A legenda da Al Qaeda e a ameaça de um “Inimigo Exterior” está sendo mantido através de uma extensiva propaganda da mídia e do governo

Depois da era do 9/11 a ameaça terrorista vinda da Al Qaeda tem constituido o bloco básico da doutrina militar US-OTAN. Essa justifica – abaixo de um mandato humanitário – a condução de operações contra-terrorismo por todo o mundo.

por Prof Michel Chossudovsky

Global Research - 4 de Julho, 2014

http://www.globalresearch.ca/o-estado-islamico-o-projeto-do-califado-e-a-guerra-global-ao-terrorismo/5389947

Sabido e documentado, Al Qaeda afiliadas entidades foram usadas pela dupla US-OTAN em inúmeros conflitos, como trunfos “activos da inteligência”, desde os dias de apogeu da guerra União Soviética-Afeganistão. Na Síria os rebeldes da Al Nusrah and ISIS, os soldados rasos da aliança militar ocidental, o qual então por seu turno superintende, e controla o recrutamento e o treinamento de forças paramilitares.

Enquanto o Departamento do Estado dos Estados Unidos está acusando vários países de estarem “abrigando terroristas”, a América se apresenta como o “Estado Patrocinador do Terrorismo” Nr.1 : O Estado Islâmico do Iraque e al-Sham (ISIS) – que opera tanto na Síria como no Iraque – é encobertamente apoiado e financiado pelos Estados Unidos e seus aliados, incluindo-se aqui a Turquia, a Arábia Saudita e Catar. Ainda mais, o projeto de califado sunita do Estado Islâmico do Iraque e al-Sham, coincide com uma agenda dos Estados Unidos vindo já de muitos anos, para dividir tanto o Iraque como a Síria em diversos territórios : Um Califado Islâmico Sunita, Uma República Árabe Xiita, e a República do Curdistão, entre outras.

A Guerra Global Contra o Terrorismo (GWOT) dos Estados Unidos, constitue a pedra fundamental da doutrina militar dos mesmos. “Perseguir terroristas islâmicos” é uma parte e uma parcela da guerra não-convencional. O subjacente objetivo é o de justificar a condução de operações contra-terroristas através do mundo inteiro, o que também possibilita aos Estados Unidos o intervir em negócios internos de países soberanos.
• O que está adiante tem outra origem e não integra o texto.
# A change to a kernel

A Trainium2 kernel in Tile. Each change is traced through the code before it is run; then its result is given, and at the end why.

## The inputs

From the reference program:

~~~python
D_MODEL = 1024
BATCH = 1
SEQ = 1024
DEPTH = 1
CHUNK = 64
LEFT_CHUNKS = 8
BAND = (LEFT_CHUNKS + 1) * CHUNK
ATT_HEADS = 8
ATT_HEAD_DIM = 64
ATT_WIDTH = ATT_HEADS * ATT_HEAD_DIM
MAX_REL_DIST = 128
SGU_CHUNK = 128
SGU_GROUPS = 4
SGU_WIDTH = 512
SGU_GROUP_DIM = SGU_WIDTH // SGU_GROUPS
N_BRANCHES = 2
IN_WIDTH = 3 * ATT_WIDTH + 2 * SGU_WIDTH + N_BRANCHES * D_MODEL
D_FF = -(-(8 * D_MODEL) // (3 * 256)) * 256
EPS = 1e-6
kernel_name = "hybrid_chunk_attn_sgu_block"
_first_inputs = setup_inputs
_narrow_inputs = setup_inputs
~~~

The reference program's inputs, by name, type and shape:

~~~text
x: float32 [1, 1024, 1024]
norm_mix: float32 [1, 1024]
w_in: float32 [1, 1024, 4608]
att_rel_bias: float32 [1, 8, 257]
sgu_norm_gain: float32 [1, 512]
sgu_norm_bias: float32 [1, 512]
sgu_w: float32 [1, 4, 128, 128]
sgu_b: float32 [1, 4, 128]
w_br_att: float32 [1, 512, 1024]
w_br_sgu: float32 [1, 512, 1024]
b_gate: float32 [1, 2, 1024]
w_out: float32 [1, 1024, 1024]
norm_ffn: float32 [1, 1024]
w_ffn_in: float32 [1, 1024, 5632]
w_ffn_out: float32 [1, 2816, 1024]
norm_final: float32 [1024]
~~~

Muitos escritores progressistas, incluindo-se aqui a mídia alternativa, de quando focalizando o desenrolar dos acontecimentos no Iraque, não conseguem entender a lógica subjacente a “Guerra Global Contra o Terrorismo”. O Estado Islâmico do Iraque e Al Cham (ISIS) é muitas vezes considerado como uma “entidade independente” em vez de como um instrumento da aliança militar ocidental. Ainda mais, muitos ativistas entregues ao trabalho e atividades anti-guerra, e que se opõem os dogmas da agenda militar US-OTAN, irão de qualquer maneira endossar a agenda de contra-terrorismo de Washington dirigida contra a Al Qaeda:. A global ameaça do terrorismo é considerada como verdadeira ou “real”: “Nós somos contra a guerra, mas apoiamos a Guerra Global Contra o Terrorismo.”
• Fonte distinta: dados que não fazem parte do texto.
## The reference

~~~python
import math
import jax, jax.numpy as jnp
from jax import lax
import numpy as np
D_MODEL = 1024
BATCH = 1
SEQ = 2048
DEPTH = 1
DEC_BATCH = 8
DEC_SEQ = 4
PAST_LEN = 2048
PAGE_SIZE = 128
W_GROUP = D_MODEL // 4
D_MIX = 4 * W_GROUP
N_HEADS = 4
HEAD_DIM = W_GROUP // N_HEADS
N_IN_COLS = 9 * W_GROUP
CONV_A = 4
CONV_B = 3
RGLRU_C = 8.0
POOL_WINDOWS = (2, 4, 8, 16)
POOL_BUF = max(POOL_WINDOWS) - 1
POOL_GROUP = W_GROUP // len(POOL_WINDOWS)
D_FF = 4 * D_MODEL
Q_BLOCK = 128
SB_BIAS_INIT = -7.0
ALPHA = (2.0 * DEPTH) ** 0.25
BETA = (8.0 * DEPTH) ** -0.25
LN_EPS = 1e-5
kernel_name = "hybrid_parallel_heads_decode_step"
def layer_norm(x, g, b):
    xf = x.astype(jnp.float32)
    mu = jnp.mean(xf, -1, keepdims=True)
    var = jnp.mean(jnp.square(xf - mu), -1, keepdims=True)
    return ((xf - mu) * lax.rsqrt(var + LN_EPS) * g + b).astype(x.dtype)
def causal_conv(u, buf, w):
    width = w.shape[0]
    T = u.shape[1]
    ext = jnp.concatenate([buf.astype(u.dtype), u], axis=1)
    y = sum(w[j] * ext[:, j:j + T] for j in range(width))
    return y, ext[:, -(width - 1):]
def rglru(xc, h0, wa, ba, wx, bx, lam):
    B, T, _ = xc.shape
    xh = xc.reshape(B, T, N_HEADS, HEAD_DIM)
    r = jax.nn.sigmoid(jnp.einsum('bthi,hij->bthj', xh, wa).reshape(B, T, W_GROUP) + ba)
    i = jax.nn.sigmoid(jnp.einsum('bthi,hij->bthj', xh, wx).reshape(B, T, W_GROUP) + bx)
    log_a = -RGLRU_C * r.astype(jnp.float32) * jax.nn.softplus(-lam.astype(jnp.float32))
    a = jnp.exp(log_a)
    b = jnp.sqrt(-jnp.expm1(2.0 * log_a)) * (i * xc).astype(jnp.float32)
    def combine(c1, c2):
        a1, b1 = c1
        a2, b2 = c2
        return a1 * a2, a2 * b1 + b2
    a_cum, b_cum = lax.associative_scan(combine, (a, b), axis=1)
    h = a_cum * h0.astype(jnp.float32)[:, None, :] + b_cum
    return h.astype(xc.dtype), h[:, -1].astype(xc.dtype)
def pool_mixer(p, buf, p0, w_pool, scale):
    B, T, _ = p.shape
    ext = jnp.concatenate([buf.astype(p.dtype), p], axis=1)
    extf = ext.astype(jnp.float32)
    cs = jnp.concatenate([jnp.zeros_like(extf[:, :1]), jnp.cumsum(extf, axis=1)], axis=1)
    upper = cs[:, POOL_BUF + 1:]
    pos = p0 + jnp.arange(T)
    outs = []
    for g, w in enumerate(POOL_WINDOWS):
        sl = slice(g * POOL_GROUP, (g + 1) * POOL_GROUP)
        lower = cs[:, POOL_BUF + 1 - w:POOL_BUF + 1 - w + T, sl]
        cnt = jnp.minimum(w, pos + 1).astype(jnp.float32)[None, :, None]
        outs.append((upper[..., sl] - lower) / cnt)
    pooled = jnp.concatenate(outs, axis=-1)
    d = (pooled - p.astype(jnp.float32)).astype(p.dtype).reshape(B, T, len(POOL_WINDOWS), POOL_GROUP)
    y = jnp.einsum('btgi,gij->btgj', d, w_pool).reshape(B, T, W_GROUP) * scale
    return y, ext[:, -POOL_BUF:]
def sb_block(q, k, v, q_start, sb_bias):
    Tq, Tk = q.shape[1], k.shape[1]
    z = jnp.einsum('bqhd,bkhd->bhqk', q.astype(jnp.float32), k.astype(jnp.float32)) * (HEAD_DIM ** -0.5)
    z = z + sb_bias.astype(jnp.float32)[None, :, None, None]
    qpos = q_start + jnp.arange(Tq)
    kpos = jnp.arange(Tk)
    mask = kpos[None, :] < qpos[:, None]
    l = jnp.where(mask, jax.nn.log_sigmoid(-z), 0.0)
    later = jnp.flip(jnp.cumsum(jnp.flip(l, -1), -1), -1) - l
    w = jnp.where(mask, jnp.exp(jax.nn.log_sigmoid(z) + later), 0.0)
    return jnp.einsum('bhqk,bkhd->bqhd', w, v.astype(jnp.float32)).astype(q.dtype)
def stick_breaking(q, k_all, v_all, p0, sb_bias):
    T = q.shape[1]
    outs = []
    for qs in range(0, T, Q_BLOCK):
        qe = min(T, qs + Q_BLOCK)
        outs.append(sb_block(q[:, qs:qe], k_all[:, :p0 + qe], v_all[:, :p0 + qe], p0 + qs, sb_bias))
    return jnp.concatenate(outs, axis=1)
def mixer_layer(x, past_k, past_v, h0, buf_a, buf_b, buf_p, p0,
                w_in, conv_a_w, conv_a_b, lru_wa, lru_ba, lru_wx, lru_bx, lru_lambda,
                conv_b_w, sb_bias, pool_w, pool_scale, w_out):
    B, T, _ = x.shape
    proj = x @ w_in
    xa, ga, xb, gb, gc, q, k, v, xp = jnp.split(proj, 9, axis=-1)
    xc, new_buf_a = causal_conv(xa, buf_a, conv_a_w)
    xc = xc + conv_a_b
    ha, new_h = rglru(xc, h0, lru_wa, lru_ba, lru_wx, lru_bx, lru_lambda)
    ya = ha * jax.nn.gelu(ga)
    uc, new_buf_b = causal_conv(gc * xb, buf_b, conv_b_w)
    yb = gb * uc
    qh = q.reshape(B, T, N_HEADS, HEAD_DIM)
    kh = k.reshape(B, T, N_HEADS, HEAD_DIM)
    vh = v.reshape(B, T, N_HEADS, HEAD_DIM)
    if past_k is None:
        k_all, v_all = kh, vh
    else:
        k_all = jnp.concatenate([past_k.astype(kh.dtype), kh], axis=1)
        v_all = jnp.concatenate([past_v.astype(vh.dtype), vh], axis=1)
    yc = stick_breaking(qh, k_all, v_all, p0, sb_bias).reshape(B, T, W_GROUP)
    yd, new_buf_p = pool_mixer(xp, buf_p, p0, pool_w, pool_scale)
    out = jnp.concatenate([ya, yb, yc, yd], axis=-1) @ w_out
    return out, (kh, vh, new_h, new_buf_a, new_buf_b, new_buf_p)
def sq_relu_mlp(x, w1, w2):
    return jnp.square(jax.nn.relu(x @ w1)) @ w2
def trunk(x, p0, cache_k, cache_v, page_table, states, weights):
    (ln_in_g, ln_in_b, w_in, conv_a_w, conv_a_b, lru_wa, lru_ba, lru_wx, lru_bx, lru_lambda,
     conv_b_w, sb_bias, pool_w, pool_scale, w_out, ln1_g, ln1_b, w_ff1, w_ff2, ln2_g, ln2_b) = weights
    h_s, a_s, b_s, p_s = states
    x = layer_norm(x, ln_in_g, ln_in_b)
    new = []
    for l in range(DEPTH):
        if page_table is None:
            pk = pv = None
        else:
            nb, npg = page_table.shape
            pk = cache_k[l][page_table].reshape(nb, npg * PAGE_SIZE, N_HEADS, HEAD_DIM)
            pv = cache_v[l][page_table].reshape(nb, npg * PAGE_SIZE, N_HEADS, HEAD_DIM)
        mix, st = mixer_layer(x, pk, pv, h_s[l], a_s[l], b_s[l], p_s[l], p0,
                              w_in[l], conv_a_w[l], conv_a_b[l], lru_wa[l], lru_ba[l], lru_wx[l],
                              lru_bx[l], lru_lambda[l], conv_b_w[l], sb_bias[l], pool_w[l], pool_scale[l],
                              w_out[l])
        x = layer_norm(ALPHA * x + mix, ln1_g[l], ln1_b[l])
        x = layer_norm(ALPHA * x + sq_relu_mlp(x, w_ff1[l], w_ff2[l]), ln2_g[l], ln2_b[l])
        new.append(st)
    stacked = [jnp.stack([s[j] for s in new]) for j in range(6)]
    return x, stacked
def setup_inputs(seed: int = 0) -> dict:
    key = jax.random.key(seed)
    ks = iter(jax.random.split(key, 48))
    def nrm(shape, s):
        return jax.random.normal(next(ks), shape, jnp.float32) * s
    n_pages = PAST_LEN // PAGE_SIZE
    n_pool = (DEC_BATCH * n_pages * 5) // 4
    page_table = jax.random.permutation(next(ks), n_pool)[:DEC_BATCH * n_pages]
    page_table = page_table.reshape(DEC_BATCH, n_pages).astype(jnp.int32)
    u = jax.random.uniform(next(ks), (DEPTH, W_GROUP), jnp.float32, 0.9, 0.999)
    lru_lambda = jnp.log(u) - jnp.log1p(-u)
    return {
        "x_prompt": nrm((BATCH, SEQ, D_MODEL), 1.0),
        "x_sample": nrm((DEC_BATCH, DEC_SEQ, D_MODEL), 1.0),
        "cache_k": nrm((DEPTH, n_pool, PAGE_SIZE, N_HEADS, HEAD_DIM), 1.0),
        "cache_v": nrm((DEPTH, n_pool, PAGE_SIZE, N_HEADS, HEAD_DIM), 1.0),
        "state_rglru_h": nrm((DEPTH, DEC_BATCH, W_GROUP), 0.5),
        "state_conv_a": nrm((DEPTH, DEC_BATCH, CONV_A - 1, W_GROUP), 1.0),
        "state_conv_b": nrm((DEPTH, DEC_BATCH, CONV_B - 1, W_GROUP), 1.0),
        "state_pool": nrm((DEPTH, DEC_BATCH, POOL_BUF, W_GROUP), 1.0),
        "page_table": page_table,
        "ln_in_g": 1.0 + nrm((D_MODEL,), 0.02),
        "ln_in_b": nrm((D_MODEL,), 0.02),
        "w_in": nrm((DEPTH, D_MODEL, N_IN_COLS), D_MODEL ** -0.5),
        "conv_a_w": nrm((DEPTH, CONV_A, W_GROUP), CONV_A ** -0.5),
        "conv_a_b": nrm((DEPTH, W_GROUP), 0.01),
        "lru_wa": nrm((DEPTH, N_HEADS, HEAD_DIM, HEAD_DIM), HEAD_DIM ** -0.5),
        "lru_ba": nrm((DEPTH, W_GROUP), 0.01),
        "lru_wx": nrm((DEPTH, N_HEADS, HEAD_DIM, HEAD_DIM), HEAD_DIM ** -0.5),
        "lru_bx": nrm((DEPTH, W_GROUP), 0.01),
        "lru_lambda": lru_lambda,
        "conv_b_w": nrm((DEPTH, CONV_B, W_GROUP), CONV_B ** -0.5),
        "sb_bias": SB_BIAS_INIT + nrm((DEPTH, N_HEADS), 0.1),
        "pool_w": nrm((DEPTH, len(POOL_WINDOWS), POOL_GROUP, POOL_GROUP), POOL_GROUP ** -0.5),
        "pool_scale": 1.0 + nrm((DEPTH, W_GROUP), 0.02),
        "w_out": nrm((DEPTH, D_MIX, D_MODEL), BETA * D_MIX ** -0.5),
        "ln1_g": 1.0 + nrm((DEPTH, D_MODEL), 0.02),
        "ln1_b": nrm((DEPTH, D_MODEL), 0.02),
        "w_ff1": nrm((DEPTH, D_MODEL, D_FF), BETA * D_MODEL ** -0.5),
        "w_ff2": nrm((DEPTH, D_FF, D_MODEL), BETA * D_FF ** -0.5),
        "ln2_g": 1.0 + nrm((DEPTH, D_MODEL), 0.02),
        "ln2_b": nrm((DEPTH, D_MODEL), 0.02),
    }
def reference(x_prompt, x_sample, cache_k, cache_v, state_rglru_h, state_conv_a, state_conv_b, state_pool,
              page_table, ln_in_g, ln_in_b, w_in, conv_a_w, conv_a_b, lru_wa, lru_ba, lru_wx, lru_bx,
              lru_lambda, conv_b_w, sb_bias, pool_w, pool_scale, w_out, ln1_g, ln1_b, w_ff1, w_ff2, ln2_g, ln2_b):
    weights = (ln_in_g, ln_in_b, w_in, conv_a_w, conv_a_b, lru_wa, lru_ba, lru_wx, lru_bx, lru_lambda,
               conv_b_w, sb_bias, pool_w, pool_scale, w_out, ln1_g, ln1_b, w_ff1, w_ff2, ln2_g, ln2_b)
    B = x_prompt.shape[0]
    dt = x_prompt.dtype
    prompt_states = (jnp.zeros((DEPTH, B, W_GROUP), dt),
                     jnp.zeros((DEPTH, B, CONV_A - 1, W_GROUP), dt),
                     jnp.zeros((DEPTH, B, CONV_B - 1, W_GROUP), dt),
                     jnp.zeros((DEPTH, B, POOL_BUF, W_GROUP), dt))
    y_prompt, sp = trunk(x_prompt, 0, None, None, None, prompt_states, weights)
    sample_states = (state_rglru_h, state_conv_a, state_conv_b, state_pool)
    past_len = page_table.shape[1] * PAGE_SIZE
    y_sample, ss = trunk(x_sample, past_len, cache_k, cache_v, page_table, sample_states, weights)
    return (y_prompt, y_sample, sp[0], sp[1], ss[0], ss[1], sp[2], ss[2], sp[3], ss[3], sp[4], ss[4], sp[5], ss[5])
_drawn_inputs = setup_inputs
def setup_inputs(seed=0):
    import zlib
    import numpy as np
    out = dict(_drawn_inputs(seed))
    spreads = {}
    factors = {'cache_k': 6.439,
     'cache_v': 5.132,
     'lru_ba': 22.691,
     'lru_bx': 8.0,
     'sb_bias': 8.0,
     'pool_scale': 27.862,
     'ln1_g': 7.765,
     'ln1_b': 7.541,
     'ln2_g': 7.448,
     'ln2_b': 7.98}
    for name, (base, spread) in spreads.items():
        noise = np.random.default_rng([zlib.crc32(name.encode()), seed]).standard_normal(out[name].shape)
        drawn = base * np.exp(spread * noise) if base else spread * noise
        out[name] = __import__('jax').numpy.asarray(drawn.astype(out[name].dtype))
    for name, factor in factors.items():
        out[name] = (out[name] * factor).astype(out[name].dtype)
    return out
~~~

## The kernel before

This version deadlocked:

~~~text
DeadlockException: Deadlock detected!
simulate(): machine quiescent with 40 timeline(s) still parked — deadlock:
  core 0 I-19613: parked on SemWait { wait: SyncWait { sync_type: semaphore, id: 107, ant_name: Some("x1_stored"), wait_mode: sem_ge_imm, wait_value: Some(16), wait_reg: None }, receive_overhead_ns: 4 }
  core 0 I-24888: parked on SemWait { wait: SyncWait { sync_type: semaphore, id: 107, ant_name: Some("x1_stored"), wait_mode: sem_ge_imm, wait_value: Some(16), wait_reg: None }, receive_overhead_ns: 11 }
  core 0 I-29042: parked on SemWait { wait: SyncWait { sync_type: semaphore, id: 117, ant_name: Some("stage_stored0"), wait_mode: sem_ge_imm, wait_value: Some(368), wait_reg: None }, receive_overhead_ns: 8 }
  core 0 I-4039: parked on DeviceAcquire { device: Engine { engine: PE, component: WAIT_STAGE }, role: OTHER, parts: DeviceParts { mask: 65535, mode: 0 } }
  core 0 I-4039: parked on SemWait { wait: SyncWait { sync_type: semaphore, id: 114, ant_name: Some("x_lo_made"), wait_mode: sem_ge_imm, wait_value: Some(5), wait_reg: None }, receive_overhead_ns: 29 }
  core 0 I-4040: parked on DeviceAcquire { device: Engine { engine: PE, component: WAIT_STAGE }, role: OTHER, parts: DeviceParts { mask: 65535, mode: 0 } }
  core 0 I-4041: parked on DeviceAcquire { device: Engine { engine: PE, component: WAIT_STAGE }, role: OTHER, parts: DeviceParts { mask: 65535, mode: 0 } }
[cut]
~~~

O Projeto do Califado e o Relatório do Conselho Nacional de Inteligência dos EUA

Um novo jorro propagandista foi posto em movimentação. O líder da já defunta organização do Estado Islâmico do Iraque e Al Cham (ISIS) Abu Bakr al-Baghdadi anunciou em 29 de junho de 2014, a criação de um Estado Islâmico:

Combatentes leais ao grupo proclamado como “Califa Ibrahim ibn Awwad”, ou Abu Bakr al-Baghdadi como ele era conhecido até a declaração de domingo, 1 de julho, foram inspirados pelo Califado Rashidun, que sucedeu o Profeta Mohammad no século VII, e que é venerado pela maioria dos muçulmanos.” (Daily Telegraph, 30 de junho de 2014)

Numa amarga ironia, o projeto do califado como um instrumento de propaganda tem estado na mesa de projetos dos serviços de inteligência dos Estados Unidos a mais de dez anos. Em dezembro de 2004, na administração de Bush, o Conselho Nacional de Inteligência (NIC) fez um prognóstico de que em 2020 um Novo Califado extendendo-se do Oeste do Mediterrâneo até a Ásia Central e Sudeste da Ásia iria emergir, ameaçando a democracia e os valores ocidentais.

Os “resultados do inquérito” do Conselho Nacional de Inteligência foram publicados num relatório não-classificado de 123 páginas intitulado “Mapping the Global Future”. – Delineando o Mapa do Futuro numa perspectiva Global.

“Um Novo Califado dá um exemplo de como um movimento global propalado por identidades político-religiosas radicais poderia constituir um desafio as normas e valores ocidentais como o fundamento de um sistema global” (ênfases acrescentadas)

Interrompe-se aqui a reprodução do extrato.